Kemudian bapak itu berceritera tentang awal mula membuka tempat usaha.
“Romo, sebelum membuka usaha di tempat ini sebetulnya saya sudah bekerja di kota lain. Saya bekerja di sebuah perusahaan swasta dan saya mempunyai karir yang cukup baik. Jadi sebenarnya saya tidak pernah bermimpi untuk tinggal di kota ini dan membuka usaha di kota ini.
Awal mulanya, papa mulai sakit-sakitan, mama harus mengurus dan menemani papa, sehingga usaha papa tidak ada yang mengurus. Dua orang kakak saya yang tinggal di kota ini tidak mau mengurus usaha papa, karena mereka sudah mempunyai usaha masing-masing.
Papa minta saya pulang untuk mengurus usaha papa. Papa mengatakan pada saya, nanti usaha papa ini diwariskan ke saya, karena dua kakak saya sudah punya usaha masing-masing yang awalnya adalah usaha papa.
Romo, jujur saat itu saya mau pulang karena dijanjikan warisan usaha papa. Saya berpikir daripada saya kerja ikut orang lebih baik saya punya usaha sendiri. Maka saya pulang dan meneruskan usaha papa.
Puji Tuhan Romo, usaha berkembang dengan baik dan menjadi besar. Ketika usaha ini menjadi besar, kedua kakak saya mulai mengungkit bahwa usaha papa itu seharusnya diserahkan kepada mereka.
Pada saat itu,saya kaget dan marah Romo. Karena saat mereka ditawari untuk mengurus tidak ada yang mau sekarang sudah menjadi besar mereka mau mengambil.
Romo, kedua kakak saya bukan hanya meributkan usaha papa, tetapi juga rumah tempat tinggal papa.
Romo, saya kasihan dengan papa dan mama.
Hampir setiap hari, kedua kakak saya meributkan soal warisan, padahal papa dan mama masih hidup.
Puncak dari keributan itu, kedua kakak saya mengusir saya dari rumah papa dan mama serta tidak boleh lagi mengurus usaha papa.
Ketika saya mengatakan kasihan papa dan mama, mereka menganggap itu hanya alasan saya agar mendapatkan semua warisan papa.
Romo, meskipun awalnya saya mau pulang demi warisan, saat itu yang saya pikir hanya papa dan mama. Saya ingin merawat mereka.
Akhirnya saya kontrak rumah dan mengajak papa dan mama tinggal dengan saya. Di rumah kontrakan itu saya memulai usaha. Dan puji Tuhan, Romo, usaha saya maju sehingga bisa seperti ini.

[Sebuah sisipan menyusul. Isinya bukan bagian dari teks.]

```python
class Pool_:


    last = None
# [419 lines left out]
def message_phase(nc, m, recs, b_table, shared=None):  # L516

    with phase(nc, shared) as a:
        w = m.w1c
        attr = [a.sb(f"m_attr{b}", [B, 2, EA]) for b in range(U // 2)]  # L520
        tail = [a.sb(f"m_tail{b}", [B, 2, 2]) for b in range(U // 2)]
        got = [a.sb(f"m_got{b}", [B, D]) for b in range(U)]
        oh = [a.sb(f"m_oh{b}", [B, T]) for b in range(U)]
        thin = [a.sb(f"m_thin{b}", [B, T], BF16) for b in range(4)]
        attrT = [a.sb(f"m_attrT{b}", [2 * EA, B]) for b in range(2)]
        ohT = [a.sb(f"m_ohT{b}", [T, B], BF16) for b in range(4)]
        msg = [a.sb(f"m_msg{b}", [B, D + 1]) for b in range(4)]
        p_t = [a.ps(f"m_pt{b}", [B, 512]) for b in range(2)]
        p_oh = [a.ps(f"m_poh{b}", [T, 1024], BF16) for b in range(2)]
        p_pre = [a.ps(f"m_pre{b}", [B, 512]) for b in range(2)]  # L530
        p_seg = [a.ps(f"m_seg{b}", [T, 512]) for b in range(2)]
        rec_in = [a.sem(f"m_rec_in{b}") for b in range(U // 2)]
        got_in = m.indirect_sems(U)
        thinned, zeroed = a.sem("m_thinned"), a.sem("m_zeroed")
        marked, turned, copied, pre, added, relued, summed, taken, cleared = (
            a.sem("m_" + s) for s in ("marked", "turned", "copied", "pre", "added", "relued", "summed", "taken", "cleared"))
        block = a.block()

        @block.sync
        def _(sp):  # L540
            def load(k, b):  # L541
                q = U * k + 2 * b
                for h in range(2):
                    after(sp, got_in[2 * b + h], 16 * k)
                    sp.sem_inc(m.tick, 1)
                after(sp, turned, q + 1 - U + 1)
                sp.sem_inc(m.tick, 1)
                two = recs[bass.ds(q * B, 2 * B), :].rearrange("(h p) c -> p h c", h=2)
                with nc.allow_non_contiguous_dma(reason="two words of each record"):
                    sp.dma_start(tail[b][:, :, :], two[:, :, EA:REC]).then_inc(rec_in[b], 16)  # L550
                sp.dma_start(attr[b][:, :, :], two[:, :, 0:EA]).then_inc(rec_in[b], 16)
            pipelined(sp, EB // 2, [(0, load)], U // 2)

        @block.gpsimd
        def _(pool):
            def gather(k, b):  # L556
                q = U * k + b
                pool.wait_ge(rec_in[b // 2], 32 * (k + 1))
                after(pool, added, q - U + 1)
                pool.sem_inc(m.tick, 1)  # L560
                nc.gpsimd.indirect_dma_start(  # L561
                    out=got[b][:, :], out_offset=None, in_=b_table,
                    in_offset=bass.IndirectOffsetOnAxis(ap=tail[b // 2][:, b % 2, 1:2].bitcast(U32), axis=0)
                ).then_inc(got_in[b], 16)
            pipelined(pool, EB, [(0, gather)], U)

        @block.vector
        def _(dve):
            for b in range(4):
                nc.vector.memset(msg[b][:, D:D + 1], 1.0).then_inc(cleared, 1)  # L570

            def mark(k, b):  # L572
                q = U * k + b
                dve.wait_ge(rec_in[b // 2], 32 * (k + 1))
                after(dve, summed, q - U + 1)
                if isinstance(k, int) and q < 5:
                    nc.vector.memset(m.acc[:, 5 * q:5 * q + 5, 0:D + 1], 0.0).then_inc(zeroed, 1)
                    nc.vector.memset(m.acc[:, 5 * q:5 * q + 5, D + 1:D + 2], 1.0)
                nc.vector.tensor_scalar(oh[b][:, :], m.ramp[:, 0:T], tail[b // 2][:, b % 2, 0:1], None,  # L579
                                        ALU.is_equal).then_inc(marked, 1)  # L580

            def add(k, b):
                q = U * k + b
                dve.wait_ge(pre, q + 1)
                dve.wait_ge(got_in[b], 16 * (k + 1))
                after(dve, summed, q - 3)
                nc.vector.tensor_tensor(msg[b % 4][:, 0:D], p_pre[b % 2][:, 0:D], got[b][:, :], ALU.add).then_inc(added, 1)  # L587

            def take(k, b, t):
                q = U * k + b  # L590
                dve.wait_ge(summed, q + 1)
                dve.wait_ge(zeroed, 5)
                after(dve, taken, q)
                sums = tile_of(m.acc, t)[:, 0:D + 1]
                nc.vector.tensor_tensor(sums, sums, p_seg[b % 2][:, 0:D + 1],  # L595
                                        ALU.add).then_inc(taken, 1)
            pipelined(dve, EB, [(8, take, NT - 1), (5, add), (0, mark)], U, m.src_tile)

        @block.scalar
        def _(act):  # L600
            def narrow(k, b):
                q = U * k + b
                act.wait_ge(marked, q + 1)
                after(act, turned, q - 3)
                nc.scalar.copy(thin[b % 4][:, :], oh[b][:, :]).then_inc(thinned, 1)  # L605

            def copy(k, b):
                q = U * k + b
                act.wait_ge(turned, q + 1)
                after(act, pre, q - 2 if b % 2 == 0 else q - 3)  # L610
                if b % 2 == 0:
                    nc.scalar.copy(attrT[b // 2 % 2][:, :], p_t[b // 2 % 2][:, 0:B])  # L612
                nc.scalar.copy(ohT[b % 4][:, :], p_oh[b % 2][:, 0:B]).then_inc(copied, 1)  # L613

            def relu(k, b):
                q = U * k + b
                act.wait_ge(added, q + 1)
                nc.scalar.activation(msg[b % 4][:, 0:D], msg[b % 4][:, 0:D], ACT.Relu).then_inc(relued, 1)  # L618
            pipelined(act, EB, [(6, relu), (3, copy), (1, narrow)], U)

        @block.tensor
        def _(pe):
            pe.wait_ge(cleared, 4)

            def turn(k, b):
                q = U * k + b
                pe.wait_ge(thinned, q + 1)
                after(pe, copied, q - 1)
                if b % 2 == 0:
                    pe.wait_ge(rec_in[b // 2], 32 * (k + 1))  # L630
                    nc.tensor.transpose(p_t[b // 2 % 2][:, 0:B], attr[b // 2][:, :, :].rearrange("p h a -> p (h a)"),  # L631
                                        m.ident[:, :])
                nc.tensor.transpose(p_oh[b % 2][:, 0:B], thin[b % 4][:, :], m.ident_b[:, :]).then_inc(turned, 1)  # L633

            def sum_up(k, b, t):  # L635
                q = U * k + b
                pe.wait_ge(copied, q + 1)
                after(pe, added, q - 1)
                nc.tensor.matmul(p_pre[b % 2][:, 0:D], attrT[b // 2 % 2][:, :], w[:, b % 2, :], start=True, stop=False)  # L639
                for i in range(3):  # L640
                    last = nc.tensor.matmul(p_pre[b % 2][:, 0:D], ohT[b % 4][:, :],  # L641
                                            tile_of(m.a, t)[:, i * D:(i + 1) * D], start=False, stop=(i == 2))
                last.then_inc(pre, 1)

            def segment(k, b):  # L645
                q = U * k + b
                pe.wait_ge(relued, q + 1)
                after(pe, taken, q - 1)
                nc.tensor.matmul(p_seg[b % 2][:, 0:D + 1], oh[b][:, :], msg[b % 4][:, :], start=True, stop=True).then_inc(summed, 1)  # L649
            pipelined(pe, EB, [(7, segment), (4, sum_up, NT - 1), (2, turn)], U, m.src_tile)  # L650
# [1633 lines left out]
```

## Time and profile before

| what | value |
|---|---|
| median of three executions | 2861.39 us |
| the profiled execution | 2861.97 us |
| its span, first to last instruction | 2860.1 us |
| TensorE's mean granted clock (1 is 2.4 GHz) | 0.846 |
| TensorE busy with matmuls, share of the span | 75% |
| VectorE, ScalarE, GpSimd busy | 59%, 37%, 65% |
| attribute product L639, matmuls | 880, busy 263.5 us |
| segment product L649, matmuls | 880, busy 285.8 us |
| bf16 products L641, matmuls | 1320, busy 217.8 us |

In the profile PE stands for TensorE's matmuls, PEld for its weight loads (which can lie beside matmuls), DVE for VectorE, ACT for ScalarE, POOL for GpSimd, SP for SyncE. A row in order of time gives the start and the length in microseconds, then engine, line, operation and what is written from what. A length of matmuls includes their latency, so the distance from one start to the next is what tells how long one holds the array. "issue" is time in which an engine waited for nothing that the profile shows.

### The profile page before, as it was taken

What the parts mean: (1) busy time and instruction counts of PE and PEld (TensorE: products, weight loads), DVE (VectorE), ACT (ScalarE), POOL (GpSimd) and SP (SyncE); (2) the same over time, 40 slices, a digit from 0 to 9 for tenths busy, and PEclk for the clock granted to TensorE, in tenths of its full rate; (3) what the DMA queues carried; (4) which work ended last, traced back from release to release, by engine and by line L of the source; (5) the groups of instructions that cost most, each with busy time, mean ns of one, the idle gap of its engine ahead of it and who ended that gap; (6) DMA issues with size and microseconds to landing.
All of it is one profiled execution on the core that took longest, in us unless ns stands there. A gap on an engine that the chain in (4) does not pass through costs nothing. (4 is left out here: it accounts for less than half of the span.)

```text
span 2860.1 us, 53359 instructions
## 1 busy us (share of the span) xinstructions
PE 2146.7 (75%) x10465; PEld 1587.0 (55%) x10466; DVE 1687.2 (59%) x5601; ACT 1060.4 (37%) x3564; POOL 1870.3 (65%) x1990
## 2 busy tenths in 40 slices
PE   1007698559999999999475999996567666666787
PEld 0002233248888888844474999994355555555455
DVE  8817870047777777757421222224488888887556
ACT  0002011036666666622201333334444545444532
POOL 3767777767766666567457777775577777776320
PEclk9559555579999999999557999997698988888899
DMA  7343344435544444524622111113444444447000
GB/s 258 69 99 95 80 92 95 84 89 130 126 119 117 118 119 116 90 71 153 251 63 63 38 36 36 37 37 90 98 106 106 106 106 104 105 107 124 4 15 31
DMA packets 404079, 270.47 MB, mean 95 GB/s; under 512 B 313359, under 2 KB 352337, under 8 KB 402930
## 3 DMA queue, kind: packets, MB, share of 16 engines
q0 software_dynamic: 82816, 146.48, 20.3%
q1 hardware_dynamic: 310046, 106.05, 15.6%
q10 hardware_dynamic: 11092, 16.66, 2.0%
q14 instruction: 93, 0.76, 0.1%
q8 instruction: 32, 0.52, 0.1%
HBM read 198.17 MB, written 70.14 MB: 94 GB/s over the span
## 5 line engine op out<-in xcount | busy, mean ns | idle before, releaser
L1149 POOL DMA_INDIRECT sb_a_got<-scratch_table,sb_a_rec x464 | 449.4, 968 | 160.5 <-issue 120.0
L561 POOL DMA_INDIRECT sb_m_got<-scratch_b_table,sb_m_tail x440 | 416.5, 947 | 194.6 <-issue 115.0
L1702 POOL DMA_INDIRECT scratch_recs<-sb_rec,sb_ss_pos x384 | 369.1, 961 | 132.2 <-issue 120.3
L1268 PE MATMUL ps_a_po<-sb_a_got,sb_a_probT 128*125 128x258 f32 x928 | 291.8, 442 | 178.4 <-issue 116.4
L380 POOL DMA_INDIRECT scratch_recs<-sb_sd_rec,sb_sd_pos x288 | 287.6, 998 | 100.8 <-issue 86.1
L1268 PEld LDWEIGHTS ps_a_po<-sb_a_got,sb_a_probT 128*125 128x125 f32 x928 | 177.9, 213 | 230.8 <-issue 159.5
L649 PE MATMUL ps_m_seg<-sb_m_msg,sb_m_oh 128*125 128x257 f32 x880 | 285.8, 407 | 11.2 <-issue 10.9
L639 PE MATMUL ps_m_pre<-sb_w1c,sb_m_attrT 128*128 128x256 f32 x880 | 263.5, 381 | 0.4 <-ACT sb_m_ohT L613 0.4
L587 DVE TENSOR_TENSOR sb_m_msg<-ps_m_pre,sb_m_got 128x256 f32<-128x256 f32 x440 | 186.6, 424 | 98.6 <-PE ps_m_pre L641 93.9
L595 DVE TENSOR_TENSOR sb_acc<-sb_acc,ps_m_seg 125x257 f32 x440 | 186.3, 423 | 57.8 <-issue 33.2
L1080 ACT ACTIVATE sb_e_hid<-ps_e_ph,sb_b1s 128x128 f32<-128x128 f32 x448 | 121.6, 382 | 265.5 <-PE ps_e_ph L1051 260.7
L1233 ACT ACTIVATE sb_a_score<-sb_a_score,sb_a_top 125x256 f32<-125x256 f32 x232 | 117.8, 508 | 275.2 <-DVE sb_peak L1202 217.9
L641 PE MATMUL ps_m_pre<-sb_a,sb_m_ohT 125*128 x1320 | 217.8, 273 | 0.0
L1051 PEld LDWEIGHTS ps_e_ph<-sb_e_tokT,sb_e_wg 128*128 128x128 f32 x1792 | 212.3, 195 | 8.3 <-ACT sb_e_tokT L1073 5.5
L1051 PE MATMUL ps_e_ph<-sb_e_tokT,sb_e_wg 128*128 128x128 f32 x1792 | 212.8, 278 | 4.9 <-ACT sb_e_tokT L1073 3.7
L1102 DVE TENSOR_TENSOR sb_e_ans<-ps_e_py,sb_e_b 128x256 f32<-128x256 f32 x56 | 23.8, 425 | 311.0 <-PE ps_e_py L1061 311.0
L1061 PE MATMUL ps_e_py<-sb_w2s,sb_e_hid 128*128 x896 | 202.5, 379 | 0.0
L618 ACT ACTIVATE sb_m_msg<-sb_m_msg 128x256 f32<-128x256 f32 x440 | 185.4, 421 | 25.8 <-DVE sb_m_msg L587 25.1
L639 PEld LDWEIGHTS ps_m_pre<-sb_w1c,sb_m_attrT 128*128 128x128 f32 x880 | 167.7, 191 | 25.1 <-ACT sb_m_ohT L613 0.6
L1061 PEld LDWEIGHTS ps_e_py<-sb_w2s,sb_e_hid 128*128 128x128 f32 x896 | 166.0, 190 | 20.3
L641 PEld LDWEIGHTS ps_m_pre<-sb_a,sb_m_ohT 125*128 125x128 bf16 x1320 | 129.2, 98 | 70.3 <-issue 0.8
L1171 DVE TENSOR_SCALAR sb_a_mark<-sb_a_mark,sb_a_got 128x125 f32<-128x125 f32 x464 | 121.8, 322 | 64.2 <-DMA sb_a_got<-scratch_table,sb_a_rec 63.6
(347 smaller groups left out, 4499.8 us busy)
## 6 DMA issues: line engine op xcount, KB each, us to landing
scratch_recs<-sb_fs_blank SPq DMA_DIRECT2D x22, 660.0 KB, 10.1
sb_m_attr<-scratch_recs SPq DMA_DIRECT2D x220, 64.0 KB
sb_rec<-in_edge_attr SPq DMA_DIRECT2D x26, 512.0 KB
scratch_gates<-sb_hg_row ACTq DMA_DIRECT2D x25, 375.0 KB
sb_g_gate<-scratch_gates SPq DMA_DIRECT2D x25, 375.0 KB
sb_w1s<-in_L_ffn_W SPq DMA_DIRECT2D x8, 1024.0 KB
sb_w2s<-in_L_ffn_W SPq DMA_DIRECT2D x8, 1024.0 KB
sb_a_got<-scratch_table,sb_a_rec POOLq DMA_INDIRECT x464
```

Saya merasa semua ini berkat doa papa dan mama untuk saya.
Saya kalau ingat motivasi awal pulang ke rumah demi warisan jadi malu, tetapi sekarang yang penting bagi saya adalah menemani, merawat dan dekat dengan papa dan mama,” bapak itu mengakhiri kisahnya yang panjang.
Sebagaimana sabda Tuhan hari ini sejauh diwartakan dalam Injil Markus, Yesus menjanjikan anugerah 100 kali lipat dari apa yang ditinggalkan murid-Nya yang mengikuti Dia.
Janji Yesus itu seringkali menjadi motivasi utama untuk mengikuti Yesus, artinya berani melepaskan segalanya karena akan mendapatkan 100 kali lipat.
Pikiran dan mimpi yang berfokus pada anugerah 100 kali lipat menjebak seseorang; orang menjadi lupa bahwa tujuan utama meninggalkan segala sesuatu agar dapat dengan utuh mengikuti dan dekat dengannya.
“Sesungguhnya Aku berkata kepadamu, barangsiapa meninggalkan rumah, saudara-saudari, ibu atau bapa, anak-anak atau ladangnya, pada masa ini juga ia akan menerima kembali 100 kali lipat.”
Bagaimana dengan aku?
Ikut Yesus demi anugerah 100 kali lipat atau karena ingin semakin dekat denganNya?